The payment of expenses by an ERISA plan (401(k), defined benefit plan, money purchase plan, etc.) out of plan assets is subject to ERISA’s fiduciary rules. The “exclusive benefit rule” requires a plan’s assets be used exclusively for providing benefits. ERISA also imposes upon fiduciaries the duty to defray reasonable expenses of plan administration. General principles of allowable expenses include the following:
- The expenses must be necessary for the administration of the plan.
- The plan’s document and trust agreement must permit use of plan assets for payment of expenses.
- The expenses must be reasonable and incurred primarily for the benefit of participants/beneficiaries.
- The expense cannot be the result of a transaction that is a prohibited transaction under ERISA, or it must qualify under an exemption from the prohibited transaction rules.

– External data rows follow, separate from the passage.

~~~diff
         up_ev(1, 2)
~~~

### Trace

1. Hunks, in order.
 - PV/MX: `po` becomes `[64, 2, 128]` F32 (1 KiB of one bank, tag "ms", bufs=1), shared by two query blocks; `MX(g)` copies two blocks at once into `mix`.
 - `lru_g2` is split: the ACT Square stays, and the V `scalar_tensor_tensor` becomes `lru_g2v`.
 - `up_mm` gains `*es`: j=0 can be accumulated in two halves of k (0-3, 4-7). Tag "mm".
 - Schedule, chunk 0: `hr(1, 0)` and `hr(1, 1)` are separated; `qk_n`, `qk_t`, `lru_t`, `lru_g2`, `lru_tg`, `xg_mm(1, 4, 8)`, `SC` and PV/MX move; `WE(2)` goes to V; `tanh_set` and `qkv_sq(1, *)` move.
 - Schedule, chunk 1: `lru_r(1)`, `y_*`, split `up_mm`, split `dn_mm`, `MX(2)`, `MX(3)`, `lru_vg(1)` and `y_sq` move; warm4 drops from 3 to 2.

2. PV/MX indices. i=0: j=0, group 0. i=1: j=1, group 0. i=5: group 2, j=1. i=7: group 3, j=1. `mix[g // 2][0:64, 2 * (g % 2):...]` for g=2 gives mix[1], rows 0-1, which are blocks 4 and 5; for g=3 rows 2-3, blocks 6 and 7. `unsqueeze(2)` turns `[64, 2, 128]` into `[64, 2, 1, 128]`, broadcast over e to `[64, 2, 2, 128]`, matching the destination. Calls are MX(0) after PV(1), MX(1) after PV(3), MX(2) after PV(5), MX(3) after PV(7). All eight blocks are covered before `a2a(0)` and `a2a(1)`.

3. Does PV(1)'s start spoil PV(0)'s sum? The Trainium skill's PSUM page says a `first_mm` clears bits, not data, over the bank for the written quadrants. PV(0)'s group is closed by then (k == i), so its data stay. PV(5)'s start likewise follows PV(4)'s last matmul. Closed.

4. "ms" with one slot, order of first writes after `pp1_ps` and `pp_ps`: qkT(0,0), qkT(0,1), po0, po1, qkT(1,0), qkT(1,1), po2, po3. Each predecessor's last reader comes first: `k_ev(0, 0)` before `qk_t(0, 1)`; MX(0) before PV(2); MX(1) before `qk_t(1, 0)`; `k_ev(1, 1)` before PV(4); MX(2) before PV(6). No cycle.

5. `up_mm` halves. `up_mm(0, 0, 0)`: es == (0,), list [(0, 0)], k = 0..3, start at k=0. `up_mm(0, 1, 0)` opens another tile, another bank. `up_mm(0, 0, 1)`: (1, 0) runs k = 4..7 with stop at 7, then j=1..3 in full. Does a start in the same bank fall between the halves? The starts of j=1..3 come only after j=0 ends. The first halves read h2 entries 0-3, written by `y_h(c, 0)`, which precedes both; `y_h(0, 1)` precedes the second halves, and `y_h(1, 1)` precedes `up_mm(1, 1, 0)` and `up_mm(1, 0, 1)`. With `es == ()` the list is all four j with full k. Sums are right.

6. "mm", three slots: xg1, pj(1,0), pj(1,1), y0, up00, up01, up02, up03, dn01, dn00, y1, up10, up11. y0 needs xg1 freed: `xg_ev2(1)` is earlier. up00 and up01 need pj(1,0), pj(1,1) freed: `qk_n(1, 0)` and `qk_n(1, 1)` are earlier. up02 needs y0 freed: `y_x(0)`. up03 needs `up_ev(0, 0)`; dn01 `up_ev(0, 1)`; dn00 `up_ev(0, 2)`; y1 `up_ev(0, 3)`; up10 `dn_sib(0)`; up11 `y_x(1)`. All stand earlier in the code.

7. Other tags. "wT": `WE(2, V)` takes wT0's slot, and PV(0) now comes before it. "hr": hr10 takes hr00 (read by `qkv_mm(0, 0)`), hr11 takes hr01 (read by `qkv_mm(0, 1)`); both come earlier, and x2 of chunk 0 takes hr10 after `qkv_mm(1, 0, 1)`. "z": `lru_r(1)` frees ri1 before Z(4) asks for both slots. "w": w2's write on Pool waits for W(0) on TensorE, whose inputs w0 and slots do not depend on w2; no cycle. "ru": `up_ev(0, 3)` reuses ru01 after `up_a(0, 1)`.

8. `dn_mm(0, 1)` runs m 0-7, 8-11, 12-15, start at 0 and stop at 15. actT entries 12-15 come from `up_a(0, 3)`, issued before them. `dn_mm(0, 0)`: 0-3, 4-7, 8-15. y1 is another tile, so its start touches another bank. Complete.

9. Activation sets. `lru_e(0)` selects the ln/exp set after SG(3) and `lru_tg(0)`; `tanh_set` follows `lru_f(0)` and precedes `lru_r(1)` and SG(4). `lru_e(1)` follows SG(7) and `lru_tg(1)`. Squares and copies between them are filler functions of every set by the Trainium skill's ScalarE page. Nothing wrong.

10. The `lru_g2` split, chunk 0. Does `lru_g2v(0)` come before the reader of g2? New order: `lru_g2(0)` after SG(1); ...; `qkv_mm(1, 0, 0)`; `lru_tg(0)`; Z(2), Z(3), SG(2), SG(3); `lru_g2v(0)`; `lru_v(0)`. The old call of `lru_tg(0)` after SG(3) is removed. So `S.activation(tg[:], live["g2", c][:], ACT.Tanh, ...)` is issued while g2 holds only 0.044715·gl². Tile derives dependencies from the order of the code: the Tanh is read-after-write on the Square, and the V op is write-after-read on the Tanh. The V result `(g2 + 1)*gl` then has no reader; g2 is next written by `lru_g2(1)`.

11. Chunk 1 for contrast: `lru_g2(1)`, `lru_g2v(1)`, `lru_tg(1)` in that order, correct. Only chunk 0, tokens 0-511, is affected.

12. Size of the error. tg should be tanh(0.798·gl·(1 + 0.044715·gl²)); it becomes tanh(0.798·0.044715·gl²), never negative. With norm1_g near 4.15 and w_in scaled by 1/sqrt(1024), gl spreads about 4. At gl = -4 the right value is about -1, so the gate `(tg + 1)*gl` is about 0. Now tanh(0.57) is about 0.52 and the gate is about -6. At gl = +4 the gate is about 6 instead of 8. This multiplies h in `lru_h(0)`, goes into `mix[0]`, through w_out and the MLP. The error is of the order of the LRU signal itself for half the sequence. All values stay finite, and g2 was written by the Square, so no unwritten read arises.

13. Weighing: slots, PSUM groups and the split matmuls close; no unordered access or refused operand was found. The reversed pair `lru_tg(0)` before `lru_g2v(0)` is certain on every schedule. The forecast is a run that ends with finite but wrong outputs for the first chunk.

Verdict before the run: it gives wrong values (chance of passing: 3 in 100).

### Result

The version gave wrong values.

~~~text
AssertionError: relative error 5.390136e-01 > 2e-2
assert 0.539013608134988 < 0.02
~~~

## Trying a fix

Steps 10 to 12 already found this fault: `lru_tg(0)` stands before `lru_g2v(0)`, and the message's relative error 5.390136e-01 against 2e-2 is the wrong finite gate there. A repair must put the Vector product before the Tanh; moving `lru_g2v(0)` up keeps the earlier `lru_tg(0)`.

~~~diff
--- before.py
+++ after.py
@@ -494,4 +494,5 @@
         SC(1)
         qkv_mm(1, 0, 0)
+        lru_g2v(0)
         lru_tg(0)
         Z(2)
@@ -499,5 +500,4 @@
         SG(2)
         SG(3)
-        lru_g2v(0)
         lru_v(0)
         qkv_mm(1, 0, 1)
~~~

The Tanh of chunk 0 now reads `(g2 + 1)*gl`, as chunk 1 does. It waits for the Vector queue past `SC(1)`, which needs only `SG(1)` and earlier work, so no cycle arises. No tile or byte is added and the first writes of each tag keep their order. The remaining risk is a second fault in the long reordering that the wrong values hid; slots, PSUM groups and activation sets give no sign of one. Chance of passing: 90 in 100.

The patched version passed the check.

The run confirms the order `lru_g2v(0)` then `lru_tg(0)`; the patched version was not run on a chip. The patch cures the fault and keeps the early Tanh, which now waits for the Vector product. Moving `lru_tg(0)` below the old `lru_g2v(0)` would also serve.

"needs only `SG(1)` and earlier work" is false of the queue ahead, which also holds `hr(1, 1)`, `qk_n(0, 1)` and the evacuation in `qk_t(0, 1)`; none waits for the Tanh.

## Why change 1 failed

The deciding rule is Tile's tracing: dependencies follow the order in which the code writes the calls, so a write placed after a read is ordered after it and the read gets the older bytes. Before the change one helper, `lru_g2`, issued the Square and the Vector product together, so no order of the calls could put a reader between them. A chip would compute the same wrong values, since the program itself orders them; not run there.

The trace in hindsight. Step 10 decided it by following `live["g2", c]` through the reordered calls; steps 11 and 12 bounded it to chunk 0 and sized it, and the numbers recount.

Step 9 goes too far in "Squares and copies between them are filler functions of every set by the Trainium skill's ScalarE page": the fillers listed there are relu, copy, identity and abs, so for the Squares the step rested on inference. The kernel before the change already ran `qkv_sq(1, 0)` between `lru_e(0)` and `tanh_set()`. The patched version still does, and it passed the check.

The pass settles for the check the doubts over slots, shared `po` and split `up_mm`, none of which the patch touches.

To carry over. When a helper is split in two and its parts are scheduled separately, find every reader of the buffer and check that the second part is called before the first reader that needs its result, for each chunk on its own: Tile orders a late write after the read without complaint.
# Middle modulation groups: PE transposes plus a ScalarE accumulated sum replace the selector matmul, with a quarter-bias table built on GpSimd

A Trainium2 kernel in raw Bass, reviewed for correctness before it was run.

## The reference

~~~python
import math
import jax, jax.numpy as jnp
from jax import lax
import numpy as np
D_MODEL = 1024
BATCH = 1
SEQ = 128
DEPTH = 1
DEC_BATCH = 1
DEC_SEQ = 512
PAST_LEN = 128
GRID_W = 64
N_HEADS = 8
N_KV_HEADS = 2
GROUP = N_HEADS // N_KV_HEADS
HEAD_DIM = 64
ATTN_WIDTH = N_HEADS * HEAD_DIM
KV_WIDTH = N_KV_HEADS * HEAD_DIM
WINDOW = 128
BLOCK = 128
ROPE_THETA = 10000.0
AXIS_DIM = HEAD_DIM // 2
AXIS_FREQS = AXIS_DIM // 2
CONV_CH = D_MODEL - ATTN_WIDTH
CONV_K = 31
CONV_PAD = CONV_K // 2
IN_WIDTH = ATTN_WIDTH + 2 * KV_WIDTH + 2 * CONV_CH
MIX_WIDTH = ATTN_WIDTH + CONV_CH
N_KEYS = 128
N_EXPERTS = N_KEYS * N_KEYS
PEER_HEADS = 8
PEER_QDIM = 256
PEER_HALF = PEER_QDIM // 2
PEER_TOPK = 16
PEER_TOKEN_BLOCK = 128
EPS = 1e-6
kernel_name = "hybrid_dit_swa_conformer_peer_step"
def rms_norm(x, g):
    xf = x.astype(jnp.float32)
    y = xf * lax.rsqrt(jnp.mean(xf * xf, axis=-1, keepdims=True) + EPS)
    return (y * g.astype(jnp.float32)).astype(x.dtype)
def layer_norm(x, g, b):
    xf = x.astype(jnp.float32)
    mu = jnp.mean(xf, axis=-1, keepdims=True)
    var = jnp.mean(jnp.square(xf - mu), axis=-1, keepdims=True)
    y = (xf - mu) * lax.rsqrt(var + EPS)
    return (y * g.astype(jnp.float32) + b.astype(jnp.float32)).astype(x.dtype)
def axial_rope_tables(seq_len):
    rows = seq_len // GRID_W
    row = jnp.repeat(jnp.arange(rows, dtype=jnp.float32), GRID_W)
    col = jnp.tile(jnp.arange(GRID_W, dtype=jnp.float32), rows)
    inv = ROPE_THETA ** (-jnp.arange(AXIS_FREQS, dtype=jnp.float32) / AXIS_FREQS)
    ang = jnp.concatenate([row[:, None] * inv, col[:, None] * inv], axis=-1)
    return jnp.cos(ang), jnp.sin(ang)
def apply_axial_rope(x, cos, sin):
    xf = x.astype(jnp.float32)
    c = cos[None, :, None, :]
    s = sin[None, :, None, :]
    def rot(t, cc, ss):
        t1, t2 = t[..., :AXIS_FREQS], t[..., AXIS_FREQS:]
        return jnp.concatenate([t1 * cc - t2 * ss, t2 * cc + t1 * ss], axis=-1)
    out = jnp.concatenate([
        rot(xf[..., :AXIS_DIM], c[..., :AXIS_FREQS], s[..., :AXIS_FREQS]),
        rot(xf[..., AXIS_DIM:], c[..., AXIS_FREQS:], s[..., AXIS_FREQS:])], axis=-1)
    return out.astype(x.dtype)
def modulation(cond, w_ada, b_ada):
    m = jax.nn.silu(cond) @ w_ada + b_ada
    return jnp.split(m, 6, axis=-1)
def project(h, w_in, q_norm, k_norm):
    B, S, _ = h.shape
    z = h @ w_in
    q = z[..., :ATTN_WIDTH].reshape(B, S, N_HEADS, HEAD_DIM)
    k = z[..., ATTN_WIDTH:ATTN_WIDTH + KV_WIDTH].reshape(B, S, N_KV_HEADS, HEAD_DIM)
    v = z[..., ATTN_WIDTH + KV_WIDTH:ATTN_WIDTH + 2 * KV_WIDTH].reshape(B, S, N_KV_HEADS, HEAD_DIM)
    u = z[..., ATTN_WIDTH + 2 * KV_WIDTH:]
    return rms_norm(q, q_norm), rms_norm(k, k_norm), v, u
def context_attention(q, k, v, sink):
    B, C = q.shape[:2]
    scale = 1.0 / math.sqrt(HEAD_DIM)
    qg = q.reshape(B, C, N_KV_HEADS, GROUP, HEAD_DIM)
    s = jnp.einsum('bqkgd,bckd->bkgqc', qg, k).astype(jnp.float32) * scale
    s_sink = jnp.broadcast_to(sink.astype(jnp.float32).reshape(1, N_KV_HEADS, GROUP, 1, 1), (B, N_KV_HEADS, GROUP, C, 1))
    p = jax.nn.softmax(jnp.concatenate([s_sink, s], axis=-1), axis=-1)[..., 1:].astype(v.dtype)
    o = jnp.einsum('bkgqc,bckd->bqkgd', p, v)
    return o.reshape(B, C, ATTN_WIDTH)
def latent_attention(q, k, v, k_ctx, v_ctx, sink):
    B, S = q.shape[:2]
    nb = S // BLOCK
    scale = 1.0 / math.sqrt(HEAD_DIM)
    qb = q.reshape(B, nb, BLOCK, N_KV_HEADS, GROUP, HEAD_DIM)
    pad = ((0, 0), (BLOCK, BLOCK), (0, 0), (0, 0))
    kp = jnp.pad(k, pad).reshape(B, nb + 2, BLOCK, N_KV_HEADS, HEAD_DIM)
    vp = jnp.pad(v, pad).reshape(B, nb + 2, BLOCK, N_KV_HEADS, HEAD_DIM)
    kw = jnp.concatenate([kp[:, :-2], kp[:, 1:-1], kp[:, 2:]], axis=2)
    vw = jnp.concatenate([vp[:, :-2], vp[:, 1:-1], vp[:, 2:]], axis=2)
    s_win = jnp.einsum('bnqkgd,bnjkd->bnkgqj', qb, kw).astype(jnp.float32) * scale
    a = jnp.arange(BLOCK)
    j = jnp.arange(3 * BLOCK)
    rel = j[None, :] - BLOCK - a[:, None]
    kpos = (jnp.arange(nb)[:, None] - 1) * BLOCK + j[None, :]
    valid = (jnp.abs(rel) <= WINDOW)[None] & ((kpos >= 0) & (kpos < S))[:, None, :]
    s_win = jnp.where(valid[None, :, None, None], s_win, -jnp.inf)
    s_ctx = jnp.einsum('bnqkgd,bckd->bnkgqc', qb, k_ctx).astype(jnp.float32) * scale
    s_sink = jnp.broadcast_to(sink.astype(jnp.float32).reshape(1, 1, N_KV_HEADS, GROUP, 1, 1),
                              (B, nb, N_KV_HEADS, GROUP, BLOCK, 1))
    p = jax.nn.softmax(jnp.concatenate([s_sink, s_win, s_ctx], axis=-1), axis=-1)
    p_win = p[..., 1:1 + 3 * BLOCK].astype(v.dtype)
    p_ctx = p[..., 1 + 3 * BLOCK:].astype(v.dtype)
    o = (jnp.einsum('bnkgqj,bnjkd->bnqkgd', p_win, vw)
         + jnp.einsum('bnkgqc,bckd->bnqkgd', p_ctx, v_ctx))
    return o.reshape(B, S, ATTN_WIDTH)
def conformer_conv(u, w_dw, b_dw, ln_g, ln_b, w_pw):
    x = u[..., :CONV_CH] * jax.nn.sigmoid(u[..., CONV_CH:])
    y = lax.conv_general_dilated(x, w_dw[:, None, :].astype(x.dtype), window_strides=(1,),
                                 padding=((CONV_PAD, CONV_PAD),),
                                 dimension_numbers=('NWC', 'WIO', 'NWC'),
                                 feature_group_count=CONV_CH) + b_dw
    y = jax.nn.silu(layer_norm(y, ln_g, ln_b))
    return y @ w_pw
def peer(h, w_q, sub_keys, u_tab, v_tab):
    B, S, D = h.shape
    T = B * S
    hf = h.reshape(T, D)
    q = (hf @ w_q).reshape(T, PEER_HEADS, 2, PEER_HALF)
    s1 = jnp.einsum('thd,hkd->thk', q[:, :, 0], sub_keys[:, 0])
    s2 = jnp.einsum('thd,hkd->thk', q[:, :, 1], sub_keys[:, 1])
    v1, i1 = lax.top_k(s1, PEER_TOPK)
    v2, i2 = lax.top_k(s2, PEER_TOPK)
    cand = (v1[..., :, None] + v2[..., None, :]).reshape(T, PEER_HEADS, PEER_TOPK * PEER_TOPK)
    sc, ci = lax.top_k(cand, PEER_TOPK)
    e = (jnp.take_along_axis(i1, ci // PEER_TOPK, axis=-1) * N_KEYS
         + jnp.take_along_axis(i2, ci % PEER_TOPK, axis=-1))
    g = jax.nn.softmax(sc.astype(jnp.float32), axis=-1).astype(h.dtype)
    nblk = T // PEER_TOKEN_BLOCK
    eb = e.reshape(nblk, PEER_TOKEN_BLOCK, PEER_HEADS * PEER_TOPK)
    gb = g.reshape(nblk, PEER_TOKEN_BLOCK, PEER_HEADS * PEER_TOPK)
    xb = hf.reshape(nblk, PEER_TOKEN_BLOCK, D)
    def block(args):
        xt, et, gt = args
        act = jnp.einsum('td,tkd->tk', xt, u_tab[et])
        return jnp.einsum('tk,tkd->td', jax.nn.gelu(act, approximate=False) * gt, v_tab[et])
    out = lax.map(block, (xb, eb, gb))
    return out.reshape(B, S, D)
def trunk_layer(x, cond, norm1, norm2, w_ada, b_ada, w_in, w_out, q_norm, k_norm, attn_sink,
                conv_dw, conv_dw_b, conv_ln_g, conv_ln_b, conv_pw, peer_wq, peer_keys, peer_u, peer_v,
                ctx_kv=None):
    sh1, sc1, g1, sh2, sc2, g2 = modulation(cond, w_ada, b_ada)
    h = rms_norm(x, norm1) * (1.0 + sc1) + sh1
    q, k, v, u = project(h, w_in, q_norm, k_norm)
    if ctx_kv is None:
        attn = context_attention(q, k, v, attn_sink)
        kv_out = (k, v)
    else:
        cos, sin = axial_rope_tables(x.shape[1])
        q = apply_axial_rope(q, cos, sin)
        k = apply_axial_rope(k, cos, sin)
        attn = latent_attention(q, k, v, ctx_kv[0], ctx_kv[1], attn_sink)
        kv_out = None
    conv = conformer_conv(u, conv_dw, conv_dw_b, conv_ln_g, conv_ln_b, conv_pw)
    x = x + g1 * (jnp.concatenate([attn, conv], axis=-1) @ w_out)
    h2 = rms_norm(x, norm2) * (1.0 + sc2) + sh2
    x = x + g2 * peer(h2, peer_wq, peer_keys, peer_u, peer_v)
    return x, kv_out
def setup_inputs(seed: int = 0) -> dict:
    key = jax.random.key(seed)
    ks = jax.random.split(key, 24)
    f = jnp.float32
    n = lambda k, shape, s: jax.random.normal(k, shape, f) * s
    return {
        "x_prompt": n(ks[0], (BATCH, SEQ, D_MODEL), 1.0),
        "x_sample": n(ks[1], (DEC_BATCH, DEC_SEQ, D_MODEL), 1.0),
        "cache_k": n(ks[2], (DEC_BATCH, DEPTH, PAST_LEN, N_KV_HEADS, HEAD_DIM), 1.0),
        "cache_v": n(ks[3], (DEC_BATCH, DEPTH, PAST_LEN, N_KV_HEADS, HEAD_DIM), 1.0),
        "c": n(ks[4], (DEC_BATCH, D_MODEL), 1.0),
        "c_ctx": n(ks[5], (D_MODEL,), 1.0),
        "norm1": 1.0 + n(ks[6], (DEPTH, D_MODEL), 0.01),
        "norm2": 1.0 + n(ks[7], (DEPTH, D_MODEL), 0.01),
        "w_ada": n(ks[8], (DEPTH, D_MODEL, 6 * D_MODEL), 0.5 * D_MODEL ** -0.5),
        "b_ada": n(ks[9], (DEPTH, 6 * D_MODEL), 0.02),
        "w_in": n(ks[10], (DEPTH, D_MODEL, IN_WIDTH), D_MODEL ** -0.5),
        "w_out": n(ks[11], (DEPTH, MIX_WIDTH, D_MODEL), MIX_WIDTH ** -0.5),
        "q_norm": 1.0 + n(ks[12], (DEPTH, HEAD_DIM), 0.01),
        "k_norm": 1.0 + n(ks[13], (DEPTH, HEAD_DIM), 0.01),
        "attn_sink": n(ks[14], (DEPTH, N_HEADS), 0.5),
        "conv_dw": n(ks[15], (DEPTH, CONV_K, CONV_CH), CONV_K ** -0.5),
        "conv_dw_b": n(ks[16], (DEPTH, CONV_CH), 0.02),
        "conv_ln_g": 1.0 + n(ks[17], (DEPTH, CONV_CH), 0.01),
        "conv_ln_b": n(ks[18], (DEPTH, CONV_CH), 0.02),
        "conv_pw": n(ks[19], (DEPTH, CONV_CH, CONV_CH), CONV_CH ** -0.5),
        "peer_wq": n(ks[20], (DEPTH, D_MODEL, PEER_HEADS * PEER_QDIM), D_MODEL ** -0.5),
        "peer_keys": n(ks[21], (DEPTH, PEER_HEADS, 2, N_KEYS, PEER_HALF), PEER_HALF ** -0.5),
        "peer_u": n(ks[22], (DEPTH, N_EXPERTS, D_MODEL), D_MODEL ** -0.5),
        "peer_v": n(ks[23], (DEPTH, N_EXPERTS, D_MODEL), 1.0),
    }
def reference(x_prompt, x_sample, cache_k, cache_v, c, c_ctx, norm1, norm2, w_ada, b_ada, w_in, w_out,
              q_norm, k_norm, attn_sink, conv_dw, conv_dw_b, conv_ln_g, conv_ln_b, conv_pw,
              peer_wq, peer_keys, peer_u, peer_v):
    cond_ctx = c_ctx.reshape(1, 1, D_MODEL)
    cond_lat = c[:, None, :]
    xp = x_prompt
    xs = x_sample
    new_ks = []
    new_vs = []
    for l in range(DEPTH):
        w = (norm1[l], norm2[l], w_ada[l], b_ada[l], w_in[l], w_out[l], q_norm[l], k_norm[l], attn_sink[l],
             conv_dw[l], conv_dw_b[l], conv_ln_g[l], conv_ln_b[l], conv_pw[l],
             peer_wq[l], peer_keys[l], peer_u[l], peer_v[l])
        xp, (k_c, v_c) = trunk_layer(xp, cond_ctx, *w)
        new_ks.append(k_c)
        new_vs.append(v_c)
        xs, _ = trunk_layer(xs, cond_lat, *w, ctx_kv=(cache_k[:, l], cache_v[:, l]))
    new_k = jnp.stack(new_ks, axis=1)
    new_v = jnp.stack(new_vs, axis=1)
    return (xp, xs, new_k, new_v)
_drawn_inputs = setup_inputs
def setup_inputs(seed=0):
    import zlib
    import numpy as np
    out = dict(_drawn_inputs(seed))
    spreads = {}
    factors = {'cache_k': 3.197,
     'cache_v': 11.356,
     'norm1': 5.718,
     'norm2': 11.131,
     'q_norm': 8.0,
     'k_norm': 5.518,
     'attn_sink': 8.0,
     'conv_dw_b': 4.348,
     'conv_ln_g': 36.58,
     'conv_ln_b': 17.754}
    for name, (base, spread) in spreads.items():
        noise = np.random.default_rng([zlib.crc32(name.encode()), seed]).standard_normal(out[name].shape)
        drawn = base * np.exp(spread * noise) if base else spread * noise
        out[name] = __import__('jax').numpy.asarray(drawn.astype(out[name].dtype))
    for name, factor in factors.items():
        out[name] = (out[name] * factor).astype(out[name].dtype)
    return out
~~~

In light of today’s plan fee environment, it is incumbent upon fiduciaries to request full disclosure of fees and expenses, how they breakdown with services provided, as well as a request for full explanation of who will be the recipient of fees. Ultimately, the ability to pay expenses from a plan trust is a facts and circumstances determination that needs to be made by plan fiduciaries. Because it is possible that the DOL may challenge such determinations it is important that fiduciaries consult ERISA counsel prior to paying questionable expenses from a plan trust and document the decision and reasoning.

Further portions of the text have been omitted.